Shares in Toyota fell almost 7 per cent, while Nintendo declined 9.6 per cent after news that it delayed pre-orders for its new Switch 2 console in the US following the tariff announcement. SoftBank fell 12.7 per cent while MUFG, one of the largest Japanese banks, was down 15 per cent.
“Investors are closing down a lot of positions in light of the volatility,” said Jason Lui, head of Asia-Pacific equity and derivative strategy at BNP Paribas. “[The falls are] a reflection of some of the positioning unwind, especially the foreign positioning in Japanese banks and financials.”
Trump showed no sign that he would retreat from his tariffs plan on Sunday.

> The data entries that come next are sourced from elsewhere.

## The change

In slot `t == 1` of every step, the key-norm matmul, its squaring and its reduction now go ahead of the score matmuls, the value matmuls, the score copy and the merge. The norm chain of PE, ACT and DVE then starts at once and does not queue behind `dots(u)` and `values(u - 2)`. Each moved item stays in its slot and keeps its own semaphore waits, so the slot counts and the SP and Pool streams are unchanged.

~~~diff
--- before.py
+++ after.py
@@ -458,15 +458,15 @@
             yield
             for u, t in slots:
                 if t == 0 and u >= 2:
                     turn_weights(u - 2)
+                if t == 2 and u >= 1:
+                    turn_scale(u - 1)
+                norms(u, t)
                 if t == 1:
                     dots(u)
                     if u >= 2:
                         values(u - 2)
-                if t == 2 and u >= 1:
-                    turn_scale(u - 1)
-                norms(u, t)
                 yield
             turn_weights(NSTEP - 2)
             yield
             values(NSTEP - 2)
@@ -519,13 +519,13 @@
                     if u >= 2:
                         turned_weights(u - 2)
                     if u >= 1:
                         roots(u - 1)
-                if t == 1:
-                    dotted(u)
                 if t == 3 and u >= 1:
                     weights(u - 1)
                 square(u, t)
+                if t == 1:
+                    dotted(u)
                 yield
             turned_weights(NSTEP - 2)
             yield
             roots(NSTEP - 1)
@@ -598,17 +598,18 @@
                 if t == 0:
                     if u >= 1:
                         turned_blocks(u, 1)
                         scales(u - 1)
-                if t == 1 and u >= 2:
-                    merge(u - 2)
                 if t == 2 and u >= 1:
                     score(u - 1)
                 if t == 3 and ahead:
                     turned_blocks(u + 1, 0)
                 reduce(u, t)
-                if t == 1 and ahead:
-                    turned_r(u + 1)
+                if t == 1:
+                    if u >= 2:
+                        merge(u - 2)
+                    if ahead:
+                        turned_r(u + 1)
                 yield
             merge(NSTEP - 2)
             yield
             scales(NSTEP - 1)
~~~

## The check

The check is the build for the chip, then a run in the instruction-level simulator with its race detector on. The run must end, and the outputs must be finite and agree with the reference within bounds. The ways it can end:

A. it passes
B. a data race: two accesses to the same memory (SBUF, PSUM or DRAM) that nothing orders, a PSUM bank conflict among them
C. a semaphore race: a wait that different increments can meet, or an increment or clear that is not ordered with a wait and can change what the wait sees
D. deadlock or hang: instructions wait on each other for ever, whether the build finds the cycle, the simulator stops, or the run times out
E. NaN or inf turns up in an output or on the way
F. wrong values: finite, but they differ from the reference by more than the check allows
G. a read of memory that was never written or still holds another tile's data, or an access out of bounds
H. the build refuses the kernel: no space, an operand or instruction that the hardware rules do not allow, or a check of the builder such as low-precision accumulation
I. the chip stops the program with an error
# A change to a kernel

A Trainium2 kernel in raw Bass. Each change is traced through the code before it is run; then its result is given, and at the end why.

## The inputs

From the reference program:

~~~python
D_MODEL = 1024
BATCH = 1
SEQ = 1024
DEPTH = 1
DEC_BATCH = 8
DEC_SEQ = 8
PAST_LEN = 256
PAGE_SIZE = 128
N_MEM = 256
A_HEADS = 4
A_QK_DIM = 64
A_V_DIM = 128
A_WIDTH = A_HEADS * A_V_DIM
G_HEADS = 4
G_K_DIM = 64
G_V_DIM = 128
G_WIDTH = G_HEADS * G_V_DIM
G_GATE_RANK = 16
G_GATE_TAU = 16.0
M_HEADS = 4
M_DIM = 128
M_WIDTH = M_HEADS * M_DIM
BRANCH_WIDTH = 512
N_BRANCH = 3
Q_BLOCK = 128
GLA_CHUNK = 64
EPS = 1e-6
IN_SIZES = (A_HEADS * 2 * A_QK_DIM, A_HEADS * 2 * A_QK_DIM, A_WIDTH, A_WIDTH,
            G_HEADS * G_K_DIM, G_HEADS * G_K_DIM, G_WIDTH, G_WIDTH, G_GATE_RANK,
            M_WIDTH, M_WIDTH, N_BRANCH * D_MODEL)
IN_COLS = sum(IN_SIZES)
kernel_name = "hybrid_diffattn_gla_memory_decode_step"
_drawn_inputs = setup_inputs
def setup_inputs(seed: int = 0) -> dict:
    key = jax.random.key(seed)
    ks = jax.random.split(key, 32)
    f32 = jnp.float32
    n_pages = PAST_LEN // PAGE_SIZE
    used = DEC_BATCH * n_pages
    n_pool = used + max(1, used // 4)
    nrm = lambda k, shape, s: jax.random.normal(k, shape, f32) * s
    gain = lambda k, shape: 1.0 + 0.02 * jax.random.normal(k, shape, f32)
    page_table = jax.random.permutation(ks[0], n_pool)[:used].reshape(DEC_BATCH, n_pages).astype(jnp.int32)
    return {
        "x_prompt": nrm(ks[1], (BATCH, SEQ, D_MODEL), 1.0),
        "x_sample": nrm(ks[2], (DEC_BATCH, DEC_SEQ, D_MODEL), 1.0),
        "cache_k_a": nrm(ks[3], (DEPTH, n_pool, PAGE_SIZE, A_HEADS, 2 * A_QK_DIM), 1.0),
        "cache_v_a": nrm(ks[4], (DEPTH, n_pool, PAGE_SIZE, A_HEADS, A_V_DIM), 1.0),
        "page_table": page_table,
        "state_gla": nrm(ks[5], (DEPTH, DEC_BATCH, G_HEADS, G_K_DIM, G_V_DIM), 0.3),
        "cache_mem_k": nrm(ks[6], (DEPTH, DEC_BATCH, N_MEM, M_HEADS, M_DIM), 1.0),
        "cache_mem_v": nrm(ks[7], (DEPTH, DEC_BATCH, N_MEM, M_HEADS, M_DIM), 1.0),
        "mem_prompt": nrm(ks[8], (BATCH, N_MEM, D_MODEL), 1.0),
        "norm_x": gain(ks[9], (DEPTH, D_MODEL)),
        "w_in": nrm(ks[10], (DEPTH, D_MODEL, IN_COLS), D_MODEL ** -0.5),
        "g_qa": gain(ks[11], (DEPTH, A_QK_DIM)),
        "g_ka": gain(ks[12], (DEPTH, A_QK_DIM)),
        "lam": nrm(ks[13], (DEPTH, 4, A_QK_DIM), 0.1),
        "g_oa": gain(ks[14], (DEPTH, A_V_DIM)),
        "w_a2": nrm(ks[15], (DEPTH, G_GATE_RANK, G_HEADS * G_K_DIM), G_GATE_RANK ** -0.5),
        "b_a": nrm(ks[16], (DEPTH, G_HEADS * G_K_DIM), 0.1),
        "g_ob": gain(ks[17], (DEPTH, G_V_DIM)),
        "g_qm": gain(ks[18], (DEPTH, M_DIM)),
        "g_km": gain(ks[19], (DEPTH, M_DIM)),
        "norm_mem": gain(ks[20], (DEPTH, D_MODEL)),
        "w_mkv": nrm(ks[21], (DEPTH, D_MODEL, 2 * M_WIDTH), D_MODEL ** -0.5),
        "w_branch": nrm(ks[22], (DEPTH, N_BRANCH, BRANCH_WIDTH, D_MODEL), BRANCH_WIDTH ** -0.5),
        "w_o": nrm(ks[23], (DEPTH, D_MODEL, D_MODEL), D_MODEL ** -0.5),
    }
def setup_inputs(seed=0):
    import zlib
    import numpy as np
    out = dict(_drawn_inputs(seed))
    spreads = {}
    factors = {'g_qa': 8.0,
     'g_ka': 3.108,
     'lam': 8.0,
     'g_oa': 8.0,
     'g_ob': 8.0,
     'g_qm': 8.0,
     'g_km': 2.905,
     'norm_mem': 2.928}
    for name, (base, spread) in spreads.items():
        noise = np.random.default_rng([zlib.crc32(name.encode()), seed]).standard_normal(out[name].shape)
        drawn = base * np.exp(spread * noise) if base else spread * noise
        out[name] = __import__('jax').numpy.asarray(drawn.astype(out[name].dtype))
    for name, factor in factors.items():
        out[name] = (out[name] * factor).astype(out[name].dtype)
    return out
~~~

“We have massive Financial Deficits with China, the European Union, and many others. The only way this problem can be cured is with TARIFFS, which are now bringing Tens of Billions of Dollars into the U.S.A. They are already in effect, and a beautiful thing to behold,” he wrote on Truth Social.
Asked later about the market falls, Trump told reporters that “sometimes you have to take medicine to fix something”.
Earlier, Treasury secretary Scott Bessent dismissed the “short-term” market reaction to the president’s aggressive tariffs, telling NBC that the White House will “hold the course”. Asked whether Trump’s tariffs were negotiable, he said: “We’re going to have to see what [other] countries offer and whether it’s believable”.
His comments followed a warning from Federal Reserve chair Jay Powell that the tariffs would stoke “higher inflation and slower growth”.
The benchmark 10-year US Treasury yield, closely watched by Trump administration officials, fell 0.08 percentage points to 3.91 per cent as investors piled into bonds globally. Japan’s 10-year JGB yield fell 0.07 percentage points to 1.11 per cent, while China’s 10-year yield fell 0.09 percentage points to 1.64 per cent.
Activist investor Bill Ackman, who vocally backed Trump during the election campaign, posted on X that “massive and disproportionate tariffs” risked “destroying confidence in our country as a trading partner, as a place to do business, and as a market to invest capital”.